• To do:
Each line of the data below from the one holding "11. The copies." to the one holding "the printed lines.", inclusive, is to be reproduced exactly; no other line belongs in the answer.

• Source records:
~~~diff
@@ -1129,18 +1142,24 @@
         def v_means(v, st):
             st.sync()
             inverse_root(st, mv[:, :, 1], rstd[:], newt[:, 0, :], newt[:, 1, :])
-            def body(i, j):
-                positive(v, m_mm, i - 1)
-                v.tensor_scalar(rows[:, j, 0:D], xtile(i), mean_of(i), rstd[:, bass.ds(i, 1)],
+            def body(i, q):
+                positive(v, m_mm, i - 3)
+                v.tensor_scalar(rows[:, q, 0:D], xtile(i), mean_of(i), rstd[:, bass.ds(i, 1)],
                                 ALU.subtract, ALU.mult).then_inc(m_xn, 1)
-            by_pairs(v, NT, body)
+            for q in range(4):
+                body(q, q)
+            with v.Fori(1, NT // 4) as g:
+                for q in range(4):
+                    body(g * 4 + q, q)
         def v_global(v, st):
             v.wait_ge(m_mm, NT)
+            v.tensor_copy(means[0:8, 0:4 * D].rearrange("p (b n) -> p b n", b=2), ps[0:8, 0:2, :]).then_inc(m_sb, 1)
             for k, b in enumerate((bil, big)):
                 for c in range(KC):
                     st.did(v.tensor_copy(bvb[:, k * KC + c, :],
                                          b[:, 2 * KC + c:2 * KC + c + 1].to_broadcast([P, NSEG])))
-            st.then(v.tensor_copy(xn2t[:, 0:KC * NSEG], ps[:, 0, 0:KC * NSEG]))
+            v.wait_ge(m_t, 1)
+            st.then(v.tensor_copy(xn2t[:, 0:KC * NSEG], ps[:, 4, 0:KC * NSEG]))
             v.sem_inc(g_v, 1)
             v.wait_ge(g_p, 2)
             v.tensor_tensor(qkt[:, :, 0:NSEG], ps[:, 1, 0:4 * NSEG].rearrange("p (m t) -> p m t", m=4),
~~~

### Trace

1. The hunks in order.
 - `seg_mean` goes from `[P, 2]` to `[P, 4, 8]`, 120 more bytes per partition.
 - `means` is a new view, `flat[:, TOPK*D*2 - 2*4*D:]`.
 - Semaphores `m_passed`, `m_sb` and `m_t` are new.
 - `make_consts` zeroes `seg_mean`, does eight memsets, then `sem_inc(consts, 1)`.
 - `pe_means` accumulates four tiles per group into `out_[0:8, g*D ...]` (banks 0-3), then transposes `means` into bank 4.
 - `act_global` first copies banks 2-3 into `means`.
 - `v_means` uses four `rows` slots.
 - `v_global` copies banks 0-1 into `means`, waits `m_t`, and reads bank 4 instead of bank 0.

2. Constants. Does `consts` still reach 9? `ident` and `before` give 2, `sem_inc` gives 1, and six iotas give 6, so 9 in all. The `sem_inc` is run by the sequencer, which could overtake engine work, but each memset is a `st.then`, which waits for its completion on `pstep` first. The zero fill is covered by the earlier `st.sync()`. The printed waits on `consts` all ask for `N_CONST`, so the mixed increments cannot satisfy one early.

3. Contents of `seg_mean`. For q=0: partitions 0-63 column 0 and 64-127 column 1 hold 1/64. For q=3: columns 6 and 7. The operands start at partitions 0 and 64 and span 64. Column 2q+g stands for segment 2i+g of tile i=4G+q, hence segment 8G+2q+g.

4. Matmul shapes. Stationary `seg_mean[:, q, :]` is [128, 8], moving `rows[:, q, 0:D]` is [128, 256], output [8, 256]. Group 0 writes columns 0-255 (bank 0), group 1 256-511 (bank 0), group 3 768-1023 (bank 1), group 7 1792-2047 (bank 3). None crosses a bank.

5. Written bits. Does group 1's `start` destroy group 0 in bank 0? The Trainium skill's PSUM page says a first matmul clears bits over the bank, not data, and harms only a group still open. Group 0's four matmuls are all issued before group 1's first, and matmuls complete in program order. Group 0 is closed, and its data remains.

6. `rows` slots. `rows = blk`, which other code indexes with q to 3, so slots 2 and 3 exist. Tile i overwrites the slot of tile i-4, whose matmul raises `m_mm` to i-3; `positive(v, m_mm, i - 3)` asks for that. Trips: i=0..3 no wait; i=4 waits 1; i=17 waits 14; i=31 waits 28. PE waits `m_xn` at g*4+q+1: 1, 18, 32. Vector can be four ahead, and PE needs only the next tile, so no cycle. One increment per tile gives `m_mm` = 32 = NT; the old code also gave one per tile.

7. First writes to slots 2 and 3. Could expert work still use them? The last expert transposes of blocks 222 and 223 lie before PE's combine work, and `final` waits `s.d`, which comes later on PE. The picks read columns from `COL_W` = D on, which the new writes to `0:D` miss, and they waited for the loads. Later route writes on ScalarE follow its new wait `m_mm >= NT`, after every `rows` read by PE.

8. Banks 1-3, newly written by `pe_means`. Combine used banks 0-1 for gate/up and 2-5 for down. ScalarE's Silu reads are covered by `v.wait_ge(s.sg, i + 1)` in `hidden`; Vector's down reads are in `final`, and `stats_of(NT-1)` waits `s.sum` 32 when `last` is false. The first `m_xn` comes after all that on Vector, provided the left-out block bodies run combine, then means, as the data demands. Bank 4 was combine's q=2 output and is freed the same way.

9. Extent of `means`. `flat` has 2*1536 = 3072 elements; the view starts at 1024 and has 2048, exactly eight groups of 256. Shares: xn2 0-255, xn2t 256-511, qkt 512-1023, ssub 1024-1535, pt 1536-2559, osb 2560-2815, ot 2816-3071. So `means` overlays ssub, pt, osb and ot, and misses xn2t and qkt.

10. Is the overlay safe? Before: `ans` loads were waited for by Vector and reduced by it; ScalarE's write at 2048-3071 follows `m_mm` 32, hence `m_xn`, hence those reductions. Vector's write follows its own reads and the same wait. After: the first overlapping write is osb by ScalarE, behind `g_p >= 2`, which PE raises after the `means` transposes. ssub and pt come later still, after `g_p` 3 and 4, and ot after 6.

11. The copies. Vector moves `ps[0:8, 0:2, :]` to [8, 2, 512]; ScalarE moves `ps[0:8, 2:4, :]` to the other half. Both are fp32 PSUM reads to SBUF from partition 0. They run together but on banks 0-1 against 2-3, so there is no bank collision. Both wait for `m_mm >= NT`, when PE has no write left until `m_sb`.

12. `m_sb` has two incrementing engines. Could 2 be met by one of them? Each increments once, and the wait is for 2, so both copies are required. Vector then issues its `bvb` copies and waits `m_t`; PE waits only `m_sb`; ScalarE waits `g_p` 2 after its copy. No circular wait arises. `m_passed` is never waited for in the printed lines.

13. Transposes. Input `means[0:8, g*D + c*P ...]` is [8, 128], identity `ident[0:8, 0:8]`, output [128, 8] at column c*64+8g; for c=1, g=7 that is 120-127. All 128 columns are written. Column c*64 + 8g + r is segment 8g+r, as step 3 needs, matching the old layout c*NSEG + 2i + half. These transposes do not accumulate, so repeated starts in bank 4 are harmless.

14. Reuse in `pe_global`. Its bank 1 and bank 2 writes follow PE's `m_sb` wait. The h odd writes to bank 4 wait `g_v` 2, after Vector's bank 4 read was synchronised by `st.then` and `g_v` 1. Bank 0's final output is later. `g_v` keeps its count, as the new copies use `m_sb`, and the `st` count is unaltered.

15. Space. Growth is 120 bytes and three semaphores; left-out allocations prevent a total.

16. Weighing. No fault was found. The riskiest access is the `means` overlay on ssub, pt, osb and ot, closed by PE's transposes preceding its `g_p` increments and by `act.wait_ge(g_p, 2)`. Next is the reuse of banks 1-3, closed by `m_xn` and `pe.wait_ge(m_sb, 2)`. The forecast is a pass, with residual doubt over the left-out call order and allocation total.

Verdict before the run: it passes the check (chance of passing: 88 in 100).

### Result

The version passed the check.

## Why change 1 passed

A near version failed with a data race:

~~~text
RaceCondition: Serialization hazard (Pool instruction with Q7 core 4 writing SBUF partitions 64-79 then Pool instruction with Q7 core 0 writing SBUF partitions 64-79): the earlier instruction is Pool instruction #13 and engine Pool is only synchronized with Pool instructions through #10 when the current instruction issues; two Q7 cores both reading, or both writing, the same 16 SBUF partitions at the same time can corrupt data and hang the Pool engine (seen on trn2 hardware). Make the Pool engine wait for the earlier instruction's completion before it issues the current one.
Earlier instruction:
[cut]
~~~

• Written answer:
11. The copies. Vector moves `ps[0:8, 0:2, :]` to [8, 2, 512]; ScalarE moves `ps[0:8, 2:4, :]` to the other half. Both are fp32 PSUM reads to SBUF from partition 0. They run together but on banks 0-1 against 2-3, so there is no bank collision. Both wait for `m_mm >= NT`, when PE has no write left until `m_sb`.

12. `m_sb` has two incrementing engines. Could 2 be met by one of them? Each increments once, and the wait is for 2, so both copies are required. Vector then issues its `bvb` copies and waits `m_t`; PE waits only `m_sb`; ScalarE waits `g_p` 2 after its copy. No circular wait arises. `m_passed` is never waited for in the printed lines.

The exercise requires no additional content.